Whether through Governor Wright's peace-making tactics or, as he himself suggested, through Francis Mayfield's active intervention, both at Tondee's Tavern and elsewhere, the fourth of June celebrations went off peacefully enough. As they did every year, Sir James and his council marched ceremoniously to Fort Halifax through the dust to drink the King's health, while cannon boomed along the bluff and the Savannah Rangers joined in the salute with a rattle of small-arms fire. Back at the Council House, the ladies joined the party for the ceremonial dinner in honour of George III's thirty-sixth birthday, which was to be followed by a ball and illuminations.

Mercy had not wanted to come, pleading her recent bereavement, but Hart had overruled her, on Governor Wright's direct orders, backed by some pressing from Francis. “Besides,” said Frank, “I want the promise of the first dance, and the pleasure of escorting you to the illuminations. Spectacular, I can tell you, when you see them from the bluff, reflected in the river below.”

“A terrible waste of powder,” said Hart. “And I wish Fort Halifax was in better trim. I was surprised to see how it had been let go to rack and ruin. And the other fortifications too.”

Mercy, accepting Frank's invitation for the first dance, found herself wondering, a little anxiously, what would be Abigail's fate, but when Francis joined them after dinner, he brought a stranger with him, a tall, dark man with the unmistakable air of elegance that meant, to Mercy, a visit to Europe.

Abigail, standing beside her, gave a little gasp as the two men approached. “Giles!” she said. “It's never you after all these years!”

Giles Habersham laughed and bent to kiss her hand. “Shall I dare remind you that the last time we met I was sick all over your best party taffeta and you boxed my ears for me?”

“I couldn't reach to do it now!” Mercy had seldom seen Abigail so animated.

“Nor, I hope, will you try and teach me the figure when
I take you out to dance. Do you remember how angry I used to get?”

“Yes, but you never did know it. I take it they have taught you to dance in Europe?”

“That, among other things, but nothing so happy as this return.” He turned reluctantly away as Francis made to present him to Mercy. “Your servant, ma'am.” Then, back to Abigail, “But, come, the fiddlers are striking up.”

“You have not yet asked me to dance.” Her tone was teasing.

“I am presuming,” he said gravely, taking her hand, “on our old acquaintance.”

Following them, “You will have to console me as best you may,” said Francis to Mercy.
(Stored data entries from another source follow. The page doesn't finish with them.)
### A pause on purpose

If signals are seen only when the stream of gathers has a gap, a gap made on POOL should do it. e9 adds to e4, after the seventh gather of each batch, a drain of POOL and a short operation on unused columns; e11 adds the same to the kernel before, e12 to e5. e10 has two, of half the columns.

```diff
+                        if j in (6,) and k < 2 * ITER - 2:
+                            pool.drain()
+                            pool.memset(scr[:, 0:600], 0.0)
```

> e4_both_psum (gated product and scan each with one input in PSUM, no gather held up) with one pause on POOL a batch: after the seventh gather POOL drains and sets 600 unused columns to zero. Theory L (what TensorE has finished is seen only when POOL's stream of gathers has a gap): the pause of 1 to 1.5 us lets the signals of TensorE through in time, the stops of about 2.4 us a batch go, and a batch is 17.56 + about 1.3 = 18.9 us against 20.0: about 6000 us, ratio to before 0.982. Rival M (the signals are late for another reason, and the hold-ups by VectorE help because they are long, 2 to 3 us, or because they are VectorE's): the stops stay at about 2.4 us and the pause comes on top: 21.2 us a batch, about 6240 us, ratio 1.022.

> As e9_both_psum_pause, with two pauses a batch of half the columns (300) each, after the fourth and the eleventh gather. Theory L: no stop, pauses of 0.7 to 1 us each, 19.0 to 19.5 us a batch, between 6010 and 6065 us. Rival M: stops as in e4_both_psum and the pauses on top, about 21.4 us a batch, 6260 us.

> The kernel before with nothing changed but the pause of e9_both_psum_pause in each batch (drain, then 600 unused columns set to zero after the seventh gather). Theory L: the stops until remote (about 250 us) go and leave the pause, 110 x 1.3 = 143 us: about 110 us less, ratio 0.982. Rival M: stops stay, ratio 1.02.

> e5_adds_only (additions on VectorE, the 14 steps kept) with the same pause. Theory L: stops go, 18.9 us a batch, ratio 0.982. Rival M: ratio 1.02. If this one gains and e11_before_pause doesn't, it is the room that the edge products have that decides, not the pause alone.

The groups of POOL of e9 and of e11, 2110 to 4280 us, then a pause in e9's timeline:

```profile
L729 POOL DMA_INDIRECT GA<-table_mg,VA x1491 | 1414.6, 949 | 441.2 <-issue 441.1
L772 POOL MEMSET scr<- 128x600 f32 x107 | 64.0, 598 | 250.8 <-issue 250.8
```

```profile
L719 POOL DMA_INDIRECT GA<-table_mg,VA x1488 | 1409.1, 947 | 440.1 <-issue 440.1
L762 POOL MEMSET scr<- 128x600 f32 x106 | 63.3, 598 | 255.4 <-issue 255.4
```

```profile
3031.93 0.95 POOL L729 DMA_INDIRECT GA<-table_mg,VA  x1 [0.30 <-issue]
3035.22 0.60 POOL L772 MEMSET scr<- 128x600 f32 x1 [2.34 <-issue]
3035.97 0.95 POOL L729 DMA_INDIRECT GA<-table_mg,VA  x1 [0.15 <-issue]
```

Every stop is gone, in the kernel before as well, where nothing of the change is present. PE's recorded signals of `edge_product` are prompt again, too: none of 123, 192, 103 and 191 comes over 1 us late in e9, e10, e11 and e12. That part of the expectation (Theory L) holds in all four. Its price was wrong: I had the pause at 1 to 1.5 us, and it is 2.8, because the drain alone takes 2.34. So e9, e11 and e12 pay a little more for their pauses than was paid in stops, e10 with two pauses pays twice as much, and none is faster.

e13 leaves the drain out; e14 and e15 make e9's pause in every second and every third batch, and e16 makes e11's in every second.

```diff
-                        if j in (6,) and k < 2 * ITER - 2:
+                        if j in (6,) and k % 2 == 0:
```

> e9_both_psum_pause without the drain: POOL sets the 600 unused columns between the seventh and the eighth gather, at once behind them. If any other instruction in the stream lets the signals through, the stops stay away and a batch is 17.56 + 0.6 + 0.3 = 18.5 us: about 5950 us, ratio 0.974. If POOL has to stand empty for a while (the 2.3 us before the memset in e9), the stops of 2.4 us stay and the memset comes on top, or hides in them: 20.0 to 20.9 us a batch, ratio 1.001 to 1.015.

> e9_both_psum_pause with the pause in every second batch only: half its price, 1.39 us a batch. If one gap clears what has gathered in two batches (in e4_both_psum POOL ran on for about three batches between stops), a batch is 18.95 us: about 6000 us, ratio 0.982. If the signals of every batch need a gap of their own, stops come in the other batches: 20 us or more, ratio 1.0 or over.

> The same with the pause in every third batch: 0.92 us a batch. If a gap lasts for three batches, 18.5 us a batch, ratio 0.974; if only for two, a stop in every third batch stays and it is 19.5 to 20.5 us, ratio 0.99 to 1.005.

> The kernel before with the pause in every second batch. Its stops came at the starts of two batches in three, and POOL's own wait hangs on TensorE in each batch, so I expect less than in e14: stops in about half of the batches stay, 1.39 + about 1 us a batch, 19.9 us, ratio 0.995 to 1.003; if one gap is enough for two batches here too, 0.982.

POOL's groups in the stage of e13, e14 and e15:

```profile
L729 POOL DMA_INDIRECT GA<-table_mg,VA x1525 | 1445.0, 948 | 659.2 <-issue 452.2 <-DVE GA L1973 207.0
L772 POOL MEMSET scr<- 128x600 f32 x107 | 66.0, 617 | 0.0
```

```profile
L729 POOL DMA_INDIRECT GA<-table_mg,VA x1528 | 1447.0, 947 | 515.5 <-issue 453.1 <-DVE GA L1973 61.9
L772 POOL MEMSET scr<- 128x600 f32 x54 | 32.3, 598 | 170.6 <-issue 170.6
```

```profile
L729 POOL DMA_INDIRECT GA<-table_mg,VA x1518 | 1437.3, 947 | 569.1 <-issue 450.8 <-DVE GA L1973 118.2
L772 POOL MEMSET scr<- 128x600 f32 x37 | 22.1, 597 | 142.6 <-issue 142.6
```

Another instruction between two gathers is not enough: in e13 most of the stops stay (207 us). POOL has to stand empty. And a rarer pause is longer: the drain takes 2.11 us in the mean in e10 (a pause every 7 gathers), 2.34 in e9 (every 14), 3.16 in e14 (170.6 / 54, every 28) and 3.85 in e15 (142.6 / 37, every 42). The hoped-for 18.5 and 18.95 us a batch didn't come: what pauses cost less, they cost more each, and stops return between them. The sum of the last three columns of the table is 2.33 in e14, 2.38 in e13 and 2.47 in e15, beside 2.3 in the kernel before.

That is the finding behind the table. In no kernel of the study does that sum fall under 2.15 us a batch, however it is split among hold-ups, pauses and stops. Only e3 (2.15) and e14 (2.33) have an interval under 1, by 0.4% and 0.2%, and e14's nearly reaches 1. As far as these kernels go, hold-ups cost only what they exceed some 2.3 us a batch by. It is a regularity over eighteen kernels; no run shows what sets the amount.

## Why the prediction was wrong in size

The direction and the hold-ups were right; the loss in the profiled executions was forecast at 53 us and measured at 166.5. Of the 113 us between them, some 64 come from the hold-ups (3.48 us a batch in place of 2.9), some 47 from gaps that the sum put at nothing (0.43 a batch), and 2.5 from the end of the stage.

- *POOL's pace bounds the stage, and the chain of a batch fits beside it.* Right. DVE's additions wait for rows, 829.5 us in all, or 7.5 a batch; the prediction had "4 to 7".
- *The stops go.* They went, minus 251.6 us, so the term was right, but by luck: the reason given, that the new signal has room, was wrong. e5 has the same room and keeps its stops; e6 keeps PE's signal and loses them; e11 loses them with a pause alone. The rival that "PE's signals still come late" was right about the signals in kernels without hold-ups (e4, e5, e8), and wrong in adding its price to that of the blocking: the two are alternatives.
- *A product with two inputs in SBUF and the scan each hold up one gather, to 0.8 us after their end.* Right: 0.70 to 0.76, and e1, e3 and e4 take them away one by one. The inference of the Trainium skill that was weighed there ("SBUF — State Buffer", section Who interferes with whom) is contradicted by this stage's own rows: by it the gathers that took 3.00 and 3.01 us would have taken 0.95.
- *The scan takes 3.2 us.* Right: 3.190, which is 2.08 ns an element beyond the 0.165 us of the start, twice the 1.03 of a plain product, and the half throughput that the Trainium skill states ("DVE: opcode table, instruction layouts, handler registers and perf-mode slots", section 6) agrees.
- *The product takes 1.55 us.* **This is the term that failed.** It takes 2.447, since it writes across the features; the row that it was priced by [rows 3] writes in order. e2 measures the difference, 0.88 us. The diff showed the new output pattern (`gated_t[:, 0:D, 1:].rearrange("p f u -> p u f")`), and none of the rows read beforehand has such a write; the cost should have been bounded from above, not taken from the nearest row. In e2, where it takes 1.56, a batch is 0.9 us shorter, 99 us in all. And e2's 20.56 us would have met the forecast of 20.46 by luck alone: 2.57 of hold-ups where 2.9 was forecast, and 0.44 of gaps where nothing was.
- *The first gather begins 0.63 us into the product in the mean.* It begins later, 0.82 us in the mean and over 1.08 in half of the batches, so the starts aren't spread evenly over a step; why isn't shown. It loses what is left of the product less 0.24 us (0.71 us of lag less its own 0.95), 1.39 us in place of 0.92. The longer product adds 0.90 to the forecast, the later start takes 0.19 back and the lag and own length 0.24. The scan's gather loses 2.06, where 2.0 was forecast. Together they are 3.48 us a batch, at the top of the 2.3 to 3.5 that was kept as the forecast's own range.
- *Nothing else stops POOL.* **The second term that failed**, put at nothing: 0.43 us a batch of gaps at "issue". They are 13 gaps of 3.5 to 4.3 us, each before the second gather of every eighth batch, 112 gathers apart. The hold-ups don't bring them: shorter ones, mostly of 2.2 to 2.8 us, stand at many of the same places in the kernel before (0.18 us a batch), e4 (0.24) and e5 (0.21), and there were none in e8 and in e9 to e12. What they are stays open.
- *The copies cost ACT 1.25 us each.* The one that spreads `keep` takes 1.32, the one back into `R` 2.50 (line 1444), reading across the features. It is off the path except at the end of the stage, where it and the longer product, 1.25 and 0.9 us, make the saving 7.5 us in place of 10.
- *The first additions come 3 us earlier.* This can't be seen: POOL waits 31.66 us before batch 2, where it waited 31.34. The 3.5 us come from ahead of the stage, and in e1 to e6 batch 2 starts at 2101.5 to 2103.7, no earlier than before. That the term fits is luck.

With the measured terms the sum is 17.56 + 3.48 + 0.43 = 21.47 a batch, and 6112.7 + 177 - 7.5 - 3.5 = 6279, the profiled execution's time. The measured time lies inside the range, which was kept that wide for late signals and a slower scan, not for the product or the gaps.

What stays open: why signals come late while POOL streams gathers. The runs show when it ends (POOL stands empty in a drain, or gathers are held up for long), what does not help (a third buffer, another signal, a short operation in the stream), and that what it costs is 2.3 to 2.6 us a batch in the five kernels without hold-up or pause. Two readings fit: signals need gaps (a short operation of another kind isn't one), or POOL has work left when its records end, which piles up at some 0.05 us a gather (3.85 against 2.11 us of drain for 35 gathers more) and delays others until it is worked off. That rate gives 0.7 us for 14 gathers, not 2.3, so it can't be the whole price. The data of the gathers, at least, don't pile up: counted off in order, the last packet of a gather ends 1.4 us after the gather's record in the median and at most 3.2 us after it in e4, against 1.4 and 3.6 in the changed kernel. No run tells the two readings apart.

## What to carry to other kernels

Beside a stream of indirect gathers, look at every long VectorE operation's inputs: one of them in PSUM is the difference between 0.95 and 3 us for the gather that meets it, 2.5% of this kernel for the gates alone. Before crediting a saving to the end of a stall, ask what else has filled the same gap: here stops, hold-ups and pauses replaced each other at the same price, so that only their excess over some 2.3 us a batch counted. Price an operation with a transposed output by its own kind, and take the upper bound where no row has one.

And then, with a laugh, “So much for my mother's fretting. I knew all along it was but for Giles to return and my luck would be quite out.”

“And your heart, of course, is breaking, you squire of dames.”

“Your squire, I hope. You must know—” But the dance was beginning.

Later, when the signal was given for the illuminations, he found her shawl for her and led her out into the warm darkness to watch. The crowd was spread out loosely along the bluff, with faces suddenly illuminated as a firework soared up, then lost again in the deeper darkness that followed. “Come this way.” His arm was warm under hers. “You are so tiny, you will never see unless we get a little out of the crowd. Your hand is like a child's.” His fingers were tracing its outline in the darkness.

“Stronger.” Mercy tried in vain to withdraw it.

“Mercy, I want to talk to you.”

“Miss Phillips to you, sir.”

“Oh,” impatiently, “I'll call you whatever you wish, child, so long as you will listen to me. I'm anxious about you—for you, Miss Phillips.”